With Ledoit-Wolf shrinkage at the analytically optimal $\alpha$, the loop typically converges in 2–4 outer iterations on real equity data.

Problem Variants

The same solver handles a range of portfolio construction problems by choosing $\alpha$, $\rho$, $\mu$:

Problem alpha rho mu
Minimum variance $0$ $0$
Mean-variance (Markowitz) any $> 0$ expected returns
Minimum tracking error to benchmark $b$ any $2$ X.T @ (X @ b)
LW-regularised minimum variance $N/(N+T)$ $0$
# Mean-variance
mu = np.random.default_rng(0).standard_normal(N)  # expected returns, shape (N,)
w, _ = Problem(X, rho=1.0, mu=mu).solve_cg()

# Minimum tracking error to benchmark b
b = np.ones(N) / N  # equal-weight benchmark
mu_te = X.T @ (X @ b)
w, _ = Problem(X, rho=2.0, mu=mu_te).solve_cg()

When rho != 0, two SPD solves are performed per outer step: $\Sigma_a v_1 = \mathbf{1}$ and $\Sigma_a v_2 = \mu_a$. The budget multiplier $\lambda$ is recovered analytically from the budget constraint, avoiding the full saddle-point system.

Custom Constraints

For problems beyond budget + long-only (sector limits, turnover bounds, factor-exposure constraints), pass explicit constraint matrices:

A = np.ones((N, 1))   # budget: 1'w = 1
b = np.ones(1)
C = -np.eye(N)        # long-only: w >= 0
d = np.zeros(N)
w, _ = Problem(X, A=A, b=b, C=C, d=d).solve_kkt()

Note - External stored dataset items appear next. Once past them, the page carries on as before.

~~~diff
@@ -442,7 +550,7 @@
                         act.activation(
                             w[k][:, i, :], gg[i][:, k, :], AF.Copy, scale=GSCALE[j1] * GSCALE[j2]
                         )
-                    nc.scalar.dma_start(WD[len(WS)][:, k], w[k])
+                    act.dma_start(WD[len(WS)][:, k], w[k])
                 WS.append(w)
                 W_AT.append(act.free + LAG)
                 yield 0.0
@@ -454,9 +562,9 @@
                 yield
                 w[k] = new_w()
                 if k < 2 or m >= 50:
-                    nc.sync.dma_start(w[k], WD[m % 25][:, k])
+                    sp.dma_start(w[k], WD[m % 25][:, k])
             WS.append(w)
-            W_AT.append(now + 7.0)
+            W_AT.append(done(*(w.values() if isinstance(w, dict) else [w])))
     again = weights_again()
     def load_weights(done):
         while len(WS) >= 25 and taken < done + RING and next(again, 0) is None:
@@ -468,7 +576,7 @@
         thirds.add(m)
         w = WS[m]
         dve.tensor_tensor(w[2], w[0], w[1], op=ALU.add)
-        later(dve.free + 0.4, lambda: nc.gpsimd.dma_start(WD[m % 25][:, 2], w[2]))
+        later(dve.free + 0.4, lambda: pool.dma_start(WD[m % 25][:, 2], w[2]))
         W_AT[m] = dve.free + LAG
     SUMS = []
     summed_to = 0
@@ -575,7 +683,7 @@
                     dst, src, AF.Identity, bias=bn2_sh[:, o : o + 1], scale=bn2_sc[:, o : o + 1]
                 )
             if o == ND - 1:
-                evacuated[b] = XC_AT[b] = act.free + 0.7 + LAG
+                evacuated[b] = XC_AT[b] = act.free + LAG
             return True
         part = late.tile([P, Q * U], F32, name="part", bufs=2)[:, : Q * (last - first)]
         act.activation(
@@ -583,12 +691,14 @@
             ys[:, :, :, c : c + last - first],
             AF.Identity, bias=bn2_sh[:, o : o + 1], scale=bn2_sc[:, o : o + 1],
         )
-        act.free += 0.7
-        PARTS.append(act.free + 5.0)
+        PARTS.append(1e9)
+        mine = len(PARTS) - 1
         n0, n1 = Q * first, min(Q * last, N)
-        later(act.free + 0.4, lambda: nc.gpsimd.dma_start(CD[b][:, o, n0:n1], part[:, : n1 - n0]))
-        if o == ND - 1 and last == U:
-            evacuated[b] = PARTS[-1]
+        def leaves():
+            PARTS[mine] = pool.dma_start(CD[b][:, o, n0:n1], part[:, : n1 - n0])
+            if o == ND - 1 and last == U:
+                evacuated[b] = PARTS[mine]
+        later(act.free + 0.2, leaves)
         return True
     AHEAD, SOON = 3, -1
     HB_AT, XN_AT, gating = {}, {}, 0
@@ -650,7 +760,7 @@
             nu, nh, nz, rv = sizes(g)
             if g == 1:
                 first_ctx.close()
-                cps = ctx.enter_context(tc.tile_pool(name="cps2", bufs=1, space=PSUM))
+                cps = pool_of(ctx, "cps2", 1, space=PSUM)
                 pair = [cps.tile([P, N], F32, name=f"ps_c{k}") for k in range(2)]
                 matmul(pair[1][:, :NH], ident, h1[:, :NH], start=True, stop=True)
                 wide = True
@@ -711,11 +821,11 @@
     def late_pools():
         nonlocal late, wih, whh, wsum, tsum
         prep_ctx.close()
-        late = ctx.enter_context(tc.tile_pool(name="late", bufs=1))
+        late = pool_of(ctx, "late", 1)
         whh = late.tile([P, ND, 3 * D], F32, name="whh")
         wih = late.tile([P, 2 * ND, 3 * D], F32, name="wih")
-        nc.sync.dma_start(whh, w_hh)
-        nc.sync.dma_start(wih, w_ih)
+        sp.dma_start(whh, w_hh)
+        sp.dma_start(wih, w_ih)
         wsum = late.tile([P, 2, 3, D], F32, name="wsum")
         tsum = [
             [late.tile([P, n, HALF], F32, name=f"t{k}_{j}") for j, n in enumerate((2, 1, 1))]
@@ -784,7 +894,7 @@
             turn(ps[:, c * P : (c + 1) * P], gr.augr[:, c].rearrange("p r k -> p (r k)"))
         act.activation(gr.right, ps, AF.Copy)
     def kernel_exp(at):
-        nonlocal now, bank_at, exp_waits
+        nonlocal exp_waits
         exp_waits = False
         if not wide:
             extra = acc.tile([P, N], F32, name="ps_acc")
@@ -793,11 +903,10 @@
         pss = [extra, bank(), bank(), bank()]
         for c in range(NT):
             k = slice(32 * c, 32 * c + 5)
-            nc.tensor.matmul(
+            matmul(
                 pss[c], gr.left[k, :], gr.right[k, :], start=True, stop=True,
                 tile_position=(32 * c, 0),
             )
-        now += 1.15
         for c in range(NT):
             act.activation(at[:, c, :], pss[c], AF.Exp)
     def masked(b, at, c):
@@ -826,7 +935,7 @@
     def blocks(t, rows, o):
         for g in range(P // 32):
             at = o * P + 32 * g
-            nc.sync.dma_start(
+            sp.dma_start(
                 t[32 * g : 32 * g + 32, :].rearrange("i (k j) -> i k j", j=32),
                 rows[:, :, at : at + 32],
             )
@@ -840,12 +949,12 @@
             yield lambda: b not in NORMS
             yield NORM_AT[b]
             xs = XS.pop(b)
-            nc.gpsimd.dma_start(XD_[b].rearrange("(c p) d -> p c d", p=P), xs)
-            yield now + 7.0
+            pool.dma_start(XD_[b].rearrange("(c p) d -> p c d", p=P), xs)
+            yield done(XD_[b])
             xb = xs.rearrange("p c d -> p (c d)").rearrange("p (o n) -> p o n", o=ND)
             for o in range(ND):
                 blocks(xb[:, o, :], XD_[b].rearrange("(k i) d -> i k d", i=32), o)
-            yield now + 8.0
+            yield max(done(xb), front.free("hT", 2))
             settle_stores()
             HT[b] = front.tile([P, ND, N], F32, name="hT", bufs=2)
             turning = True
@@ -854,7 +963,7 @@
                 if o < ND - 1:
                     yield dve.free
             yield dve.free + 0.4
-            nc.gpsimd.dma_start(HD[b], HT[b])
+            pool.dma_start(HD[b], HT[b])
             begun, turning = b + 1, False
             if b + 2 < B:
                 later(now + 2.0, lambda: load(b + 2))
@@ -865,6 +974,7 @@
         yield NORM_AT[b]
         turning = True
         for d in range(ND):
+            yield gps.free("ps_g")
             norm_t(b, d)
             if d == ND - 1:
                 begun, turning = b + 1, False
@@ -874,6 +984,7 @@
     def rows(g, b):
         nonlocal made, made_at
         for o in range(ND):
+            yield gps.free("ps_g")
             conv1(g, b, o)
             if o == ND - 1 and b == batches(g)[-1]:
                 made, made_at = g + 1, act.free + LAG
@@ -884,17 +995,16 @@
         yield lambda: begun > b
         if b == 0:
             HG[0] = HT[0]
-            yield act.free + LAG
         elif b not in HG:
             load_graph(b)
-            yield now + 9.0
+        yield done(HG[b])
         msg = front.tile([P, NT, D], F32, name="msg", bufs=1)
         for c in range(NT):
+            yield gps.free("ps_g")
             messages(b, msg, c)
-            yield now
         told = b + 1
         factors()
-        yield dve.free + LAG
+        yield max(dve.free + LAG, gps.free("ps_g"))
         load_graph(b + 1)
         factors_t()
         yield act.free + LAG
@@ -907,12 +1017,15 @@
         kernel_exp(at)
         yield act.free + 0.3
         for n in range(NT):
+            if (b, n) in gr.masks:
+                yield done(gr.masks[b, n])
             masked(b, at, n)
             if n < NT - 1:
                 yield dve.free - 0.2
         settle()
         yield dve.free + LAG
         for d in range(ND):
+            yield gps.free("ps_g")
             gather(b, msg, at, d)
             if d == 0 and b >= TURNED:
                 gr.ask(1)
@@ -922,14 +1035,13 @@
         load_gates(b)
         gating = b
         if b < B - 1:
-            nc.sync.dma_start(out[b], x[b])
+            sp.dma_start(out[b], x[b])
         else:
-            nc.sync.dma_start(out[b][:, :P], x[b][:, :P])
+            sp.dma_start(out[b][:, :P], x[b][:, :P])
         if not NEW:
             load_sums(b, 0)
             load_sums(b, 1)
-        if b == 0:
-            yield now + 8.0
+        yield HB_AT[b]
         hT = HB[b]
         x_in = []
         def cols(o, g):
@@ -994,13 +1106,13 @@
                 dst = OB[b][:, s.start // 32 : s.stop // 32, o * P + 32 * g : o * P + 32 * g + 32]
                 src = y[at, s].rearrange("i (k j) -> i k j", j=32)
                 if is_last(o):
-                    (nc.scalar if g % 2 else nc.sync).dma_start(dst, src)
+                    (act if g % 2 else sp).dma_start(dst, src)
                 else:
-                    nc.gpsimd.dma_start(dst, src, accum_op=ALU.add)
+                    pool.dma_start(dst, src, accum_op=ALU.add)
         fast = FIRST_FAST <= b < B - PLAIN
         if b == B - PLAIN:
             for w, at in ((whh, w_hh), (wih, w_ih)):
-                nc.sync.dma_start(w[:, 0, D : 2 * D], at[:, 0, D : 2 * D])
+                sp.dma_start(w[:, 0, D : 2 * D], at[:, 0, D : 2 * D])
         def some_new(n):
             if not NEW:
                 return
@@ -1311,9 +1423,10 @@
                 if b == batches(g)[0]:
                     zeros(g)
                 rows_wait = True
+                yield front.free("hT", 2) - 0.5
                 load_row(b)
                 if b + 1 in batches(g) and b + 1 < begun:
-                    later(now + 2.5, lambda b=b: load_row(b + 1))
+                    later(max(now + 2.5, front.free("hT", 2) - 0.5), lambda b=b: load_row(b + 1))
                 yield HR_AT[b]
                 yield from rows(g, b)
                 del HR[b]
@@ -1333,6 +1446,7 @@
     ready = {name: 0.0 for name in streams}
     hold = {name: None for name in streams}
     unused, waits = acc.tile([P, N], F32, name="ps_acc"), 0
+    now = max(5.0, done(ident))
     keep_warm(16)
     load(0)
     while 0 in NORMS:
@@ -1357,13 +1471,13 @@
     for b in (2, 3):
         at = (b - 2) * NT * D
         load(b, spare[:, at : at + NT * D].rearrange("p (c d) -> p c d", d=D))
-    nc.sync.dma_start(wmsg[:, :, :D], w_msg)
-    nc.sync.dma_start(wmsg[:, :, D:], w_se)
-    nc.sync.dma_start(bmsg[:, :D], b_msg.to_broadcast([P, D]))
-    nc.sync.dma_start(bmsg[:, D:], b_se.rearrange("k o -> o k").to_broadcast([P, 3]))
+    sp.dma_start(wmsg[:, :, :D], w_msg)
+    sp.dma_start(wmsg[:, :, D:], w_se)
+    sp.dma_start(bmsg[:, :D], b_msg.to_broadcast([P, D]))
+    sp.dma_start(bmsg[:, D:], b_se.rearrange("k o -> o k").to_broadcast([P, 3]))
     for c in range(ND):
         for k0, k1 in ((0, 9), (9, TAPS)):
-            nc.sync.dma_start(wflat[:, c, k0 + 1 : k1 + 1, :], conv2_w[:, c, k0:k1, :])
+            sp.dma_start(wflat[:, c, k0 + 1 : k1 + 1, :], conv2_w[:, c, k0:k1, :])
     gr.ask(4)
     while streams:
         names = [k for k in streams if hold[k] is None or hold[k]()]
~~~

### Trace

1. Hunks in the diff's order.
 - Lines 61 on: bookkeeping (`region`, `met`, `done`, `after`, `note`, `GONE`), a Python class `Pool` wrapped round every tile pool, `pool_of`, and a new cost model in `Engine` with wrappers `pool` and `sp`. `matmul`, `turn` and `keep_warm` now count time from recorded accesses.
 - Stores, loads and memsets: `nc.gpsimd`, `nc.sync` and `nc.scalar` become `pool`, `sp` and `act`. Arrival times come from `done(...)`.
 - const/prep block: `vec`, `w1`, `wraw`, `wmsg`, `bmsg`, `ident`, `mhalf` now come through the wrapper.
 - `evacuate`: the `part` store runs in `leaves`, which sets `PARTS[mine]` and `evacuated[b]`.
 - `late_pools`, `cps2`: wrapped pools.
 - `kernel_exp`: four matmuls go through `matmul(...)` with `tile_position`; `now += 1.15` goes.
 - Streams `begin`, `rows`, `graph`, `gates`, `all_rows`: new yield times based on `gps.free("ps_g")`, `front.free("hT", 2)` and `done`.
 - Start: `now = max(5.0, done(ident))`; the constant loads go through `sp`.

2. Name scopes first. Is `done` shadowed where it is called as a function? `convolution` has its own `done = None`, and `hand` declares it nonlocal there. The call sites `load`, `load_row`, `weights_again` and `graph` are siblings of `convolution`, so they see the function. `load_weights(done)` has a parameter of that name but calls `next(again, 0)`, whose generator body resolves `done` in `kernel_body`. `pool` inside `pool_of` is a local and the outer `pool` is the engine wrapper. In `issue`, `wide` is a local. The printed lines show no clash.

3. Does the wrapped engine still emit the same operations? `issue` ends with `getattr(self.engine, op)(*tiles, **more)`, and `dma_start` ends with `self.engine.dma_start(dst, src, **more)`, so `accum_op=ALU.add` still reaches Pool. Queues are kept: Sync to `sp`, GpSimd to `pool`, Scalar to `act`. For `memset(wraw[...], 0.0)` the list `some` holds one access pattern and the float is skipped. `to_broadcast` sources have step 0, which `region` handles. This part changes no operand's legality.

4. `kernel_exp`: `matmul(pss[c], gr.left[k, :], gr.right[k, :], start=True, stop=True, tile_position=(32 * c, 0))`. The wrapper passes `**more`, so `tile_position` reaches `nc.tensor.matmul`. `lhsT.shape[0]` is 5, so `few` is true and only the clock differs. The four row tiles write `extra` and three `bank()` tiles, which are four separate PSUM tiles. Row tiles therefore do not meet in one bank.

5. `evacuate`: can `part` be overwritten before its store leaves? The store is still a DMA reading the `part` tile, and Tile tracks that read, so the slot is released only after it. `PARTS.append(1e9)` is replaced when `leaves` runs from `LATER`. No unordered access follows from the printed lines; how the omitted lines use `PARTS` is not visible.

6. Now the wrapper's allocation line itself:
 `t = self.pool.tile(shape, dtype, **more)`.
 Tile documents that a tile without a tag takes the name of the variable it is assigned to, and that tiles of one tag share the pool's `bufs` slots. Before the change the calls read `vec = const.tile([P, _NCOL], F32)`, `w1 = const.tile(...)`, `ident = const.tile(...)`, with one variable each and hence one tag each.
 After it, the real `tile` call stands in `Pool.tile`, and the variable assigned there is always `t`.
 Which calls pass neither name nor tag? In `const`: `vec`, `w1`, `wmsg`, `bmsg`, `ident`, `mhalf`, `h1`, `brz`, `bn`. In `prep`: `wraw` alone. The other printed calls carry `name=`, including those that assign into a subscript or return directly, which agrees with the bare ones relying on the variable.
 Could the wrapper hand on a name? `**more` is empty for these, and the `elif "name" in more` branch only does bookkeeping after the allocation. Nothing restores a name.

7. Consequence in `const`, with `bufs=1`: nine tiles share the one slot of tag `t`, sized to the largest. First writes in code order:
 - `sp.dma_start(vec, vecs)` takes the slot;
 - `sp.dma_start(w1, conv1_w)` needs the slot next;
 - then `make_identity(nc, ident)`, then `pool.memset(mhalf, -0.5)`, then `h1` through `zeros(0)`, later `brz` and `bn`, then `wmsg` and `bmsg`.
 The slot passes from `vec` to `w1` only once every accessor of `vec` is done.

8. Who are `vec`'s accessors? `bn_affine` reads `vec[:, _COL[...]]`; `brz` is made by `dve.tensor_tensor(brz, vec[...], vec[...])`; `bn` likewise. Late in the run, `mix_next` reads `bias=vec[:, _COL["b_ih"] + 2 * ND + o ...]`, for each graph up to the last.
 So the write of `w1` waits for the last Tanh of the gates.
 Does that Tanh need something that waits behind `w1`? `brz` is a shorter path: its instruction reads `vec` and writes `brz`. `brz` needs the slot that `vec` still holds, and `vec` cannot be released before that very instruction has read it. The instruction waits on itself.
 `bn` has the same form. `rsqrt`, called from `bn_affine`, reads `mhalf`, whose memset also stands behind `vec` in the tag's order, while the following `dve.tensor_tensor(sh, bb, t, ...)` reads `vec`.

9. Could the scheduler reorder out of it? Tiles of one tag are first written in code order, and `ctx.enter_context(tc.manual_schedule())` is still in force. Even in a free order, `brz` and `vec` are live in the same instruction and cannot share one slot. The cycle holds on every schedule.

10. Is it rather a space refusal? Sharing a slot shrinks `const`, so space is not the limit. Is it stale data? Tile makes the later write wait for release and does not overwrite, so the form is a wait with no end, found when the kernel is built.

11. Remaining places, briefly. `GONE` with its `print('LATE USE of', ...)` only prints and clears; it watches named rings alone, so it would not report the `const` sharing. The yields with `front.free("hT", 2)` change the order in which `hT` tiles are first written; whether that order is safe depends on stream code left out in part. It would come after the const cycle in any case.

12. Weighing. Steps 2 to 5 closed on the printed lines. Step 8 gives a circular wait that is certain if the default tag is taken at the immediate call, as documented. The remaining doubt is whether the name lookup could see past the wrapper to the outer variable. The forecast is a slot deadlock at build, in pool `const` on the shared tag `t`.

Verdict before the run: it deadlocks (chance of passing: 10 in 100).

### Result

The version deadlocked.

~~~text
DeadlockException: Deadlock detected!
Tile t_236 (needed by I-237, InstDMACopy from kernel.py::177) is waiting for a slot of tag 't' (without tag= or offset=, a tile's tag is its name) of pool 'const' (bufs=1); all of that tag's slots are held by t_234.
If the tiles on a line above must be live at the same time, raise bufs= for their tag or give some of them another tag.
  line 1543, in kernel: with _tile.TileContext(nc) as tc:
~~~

This routes to a general active-set solver that handles arbitrary linear equality and inequality constraints. Use this path sparingly — the default path (no A, b, C, d) is significantly faster for the standard long-only problem.

Benchmarks

All timings on Apple M4 Pro, Python 3.12, NumPy 2.4, SciPy 1.17.

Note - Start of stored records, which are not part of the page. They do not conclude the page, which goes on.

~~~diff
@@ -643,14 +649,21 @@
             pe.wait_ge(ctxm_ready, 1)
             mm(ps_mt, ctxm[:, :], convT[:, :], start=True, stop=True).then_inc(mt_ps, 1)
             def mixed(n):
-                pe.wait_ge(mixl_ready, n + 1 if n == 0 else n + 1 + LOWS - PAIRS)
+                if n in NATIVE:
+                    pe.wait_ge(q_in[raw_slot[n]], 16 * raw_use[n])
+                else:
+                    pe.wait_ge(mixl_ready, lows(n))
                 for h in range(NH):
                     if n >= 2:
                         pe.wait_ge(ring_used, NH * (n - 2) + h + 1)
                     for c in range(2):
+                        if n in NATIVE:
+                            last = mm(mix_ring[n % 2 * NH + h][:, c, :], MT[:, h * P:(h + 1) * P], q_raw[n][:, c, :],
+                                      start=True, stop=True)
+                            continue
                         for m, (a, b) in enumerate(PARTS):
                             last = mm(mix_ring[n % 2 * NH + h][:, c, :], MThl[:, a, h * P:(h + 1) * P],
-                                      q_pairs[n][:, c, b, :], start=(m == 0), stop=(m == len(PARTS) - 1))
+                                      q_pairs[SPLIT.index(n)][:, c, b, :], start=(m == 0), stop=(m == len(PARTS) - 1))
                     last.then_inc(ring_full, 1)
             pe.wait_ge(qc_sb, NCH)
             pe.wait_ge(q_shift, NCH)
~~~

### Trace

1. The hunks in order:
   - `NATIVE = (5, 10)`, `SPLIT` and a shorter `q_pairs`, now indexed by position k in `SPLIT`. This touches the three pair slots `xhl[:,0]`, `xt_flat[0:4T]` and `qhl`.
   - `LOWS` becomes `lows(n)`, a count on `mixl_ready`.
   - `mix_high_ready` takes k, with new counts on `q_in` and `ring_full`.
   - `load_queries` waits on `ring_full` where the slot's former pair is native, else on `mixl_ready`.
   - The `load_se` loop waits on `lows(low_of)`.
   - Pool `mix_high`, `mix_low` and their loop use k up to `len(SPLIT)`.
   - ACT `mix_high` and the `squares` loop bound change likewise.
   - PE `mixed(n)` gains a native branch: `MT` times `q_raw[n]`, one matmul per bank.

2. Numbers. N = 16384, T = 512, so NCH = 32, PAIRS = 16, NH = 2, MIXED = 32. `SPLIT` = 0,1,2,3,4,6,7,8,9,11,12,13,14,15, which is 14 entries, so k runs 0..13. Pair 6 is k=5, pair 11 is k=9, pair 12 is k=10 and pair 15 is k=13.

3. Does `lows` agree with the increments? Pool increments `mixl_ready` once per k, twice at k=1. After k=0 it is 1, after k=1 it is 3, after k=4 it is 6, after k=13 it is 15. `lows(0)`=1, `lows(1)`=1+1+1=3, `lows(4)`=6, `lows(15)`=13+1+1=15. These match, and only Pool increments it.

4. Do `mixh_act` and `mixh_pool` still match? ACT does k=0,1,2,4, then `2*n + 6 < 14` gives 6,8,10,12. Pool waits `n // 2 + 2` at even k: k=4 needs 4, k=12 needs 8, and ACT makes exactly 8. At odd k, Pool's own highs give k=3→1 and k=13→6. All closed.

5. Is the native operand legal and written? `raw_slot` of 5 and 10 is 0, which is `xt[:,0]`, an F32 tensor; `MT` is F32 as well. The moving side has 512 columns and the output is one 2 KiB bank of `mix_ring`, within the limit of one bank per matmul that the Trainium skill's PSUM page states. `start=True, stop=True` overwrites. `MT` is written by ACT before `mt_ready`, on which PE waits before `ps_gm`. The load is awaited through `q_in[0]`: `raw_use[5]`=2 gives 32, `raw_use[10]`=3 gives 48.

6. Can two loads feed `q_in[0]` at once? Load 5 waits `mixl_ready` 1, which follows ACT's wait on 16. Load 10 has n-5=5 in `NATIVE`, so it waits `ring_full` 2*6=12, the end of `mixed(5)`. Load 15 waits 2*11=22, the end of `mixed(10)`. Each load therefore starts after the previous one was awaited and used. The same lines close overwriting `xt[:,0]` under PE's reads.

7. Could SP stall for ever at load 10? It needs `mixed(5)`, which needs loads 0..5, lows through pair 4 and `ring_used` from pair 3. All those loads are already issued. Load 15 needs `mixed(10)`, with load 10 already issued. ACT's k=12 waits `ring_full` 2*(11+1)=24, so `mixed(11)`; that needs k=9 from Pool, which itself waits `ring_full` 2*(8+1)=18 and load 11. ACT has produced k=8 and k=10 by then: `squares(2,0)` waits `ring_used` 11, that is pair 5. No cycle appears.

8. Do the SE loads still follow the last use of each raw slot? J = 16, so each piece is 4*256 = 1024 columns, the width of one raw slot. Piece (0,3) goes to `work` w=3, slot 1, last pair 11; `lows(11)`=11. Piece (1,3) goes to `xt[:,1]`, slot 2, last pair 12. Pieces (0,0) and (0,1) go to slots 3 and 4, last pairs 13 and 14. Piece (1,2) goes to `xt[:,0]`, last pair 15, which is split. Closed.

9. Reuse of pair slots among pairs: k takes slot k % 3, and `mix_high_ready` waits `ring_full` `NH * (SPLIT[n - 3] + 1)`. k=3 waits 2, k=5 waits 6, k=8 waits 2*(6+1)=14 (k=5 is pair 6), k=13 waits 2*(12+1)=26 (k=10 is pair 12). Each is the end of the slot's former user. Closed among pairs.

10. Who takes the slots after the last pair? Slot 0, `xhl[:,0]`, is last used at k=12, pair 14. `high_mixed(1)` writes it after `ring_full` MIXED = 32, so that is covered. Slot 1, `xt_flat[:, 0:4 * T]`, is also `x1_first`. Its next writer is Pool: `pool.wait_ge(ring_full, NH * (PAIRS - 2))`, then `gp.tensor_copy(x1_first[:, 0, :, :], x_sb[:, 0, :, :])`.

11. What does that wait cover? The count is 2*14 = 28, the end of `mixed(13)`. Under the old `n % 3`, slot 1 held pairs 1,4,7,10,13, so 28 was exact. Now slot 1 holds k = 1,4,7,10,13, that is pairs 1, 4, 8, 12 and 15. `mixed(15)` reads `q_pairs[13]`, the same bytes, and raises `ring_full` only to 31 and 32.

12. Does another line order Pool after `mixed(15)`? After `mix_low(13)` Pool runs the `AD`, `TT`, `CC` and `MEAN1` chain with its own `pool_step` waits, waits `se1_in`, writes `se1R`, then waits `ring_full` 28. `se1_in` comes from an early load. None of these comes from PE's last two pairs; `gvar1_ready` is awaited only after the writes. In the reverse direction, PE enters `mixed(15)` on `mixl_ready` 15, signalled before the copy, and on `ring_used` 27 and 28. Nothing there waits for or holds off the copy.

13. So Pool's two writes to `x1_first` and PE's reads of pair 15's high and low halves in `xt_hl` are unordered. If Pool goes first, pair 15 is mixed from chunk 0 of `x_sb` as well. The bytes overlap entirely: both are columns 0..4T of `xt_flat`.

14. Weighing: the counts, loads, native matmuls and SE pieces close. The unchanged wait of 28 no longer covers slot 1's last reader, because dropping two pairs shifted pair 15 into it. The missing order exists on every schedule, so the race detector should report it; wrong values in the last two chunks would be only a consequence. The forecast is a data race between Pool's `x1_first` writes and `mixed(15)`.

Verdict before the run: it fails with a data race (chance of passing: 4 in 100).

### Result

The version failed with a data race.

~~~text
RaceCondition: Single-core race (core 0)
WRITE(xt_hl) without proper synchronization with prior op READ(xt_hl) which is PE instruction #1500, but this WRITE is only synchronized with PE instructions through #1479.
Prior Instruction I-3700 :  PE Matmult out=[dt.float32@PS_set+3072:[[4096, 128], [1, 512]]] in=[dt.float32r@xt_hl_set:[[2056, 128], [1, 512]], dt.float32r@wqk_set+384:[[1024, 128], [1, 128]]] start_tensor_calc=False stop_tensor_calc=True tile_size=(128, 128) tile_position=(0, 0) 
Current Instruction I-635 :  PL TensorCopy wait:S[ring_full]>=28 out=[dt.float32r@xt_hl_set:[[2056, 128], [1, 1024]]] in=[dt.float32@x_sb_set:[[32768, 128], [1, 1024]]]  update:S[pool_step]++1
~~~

Synthetic: $N=1000$, $T=2000$, i.i.d. Gaussian returns

Method Time (s) Speedup vs CVXPY
solve_cvxpy 8.16
solve_clarabel 0.28 29×
solve_osqp 0.12 68×
solve_kkt 0.063 129×
solve_cg 0.019 430×
solve_nnls 1.69

With Ledoit-Wolf shrinkage ($\alpha = 0.333$), 56 CG iterations.

S&P 500: $N=495$, $T=1192$ (Jul 2021–Apr 2026)

Method Time (s) Speedup vs CVXPY
solve_cvxpy 1.48
solve_clarabel 0.067 22×
solve_osqp 0.036 41×
solve_kkt 0.018 84×
solve_cg 0.0091 162×
solve_nnls 0.088 17×

With Ledoit-Wolf shrinkage ($\alpha = 0.293$), 205 CG iterations.

Installation

pip install fast-minimum-variance

For development:

git clone https://github.com/Jebel-Quant/fast_minimum_variance
cd fast_minimum_variance
make install

Requirements

  • Python 3.11+
  • numpy
  • scipy
  • cvxpy
  • clarabel
  • osqp

Citing

If you use this library in academic work or research, please cite:

@software{fast_minimum_variance,
  author  = {Schmelzer, Thomas},
  title   = {fast-minimum-variance: Solving Minimum Variance Portfolios Fast},
  url     = {https://github.com/Jebel-Quant/fast_minimum_variance},
  year    = {2026},
  license = {MIT}
}

License

MIT License — see LICENSE for details.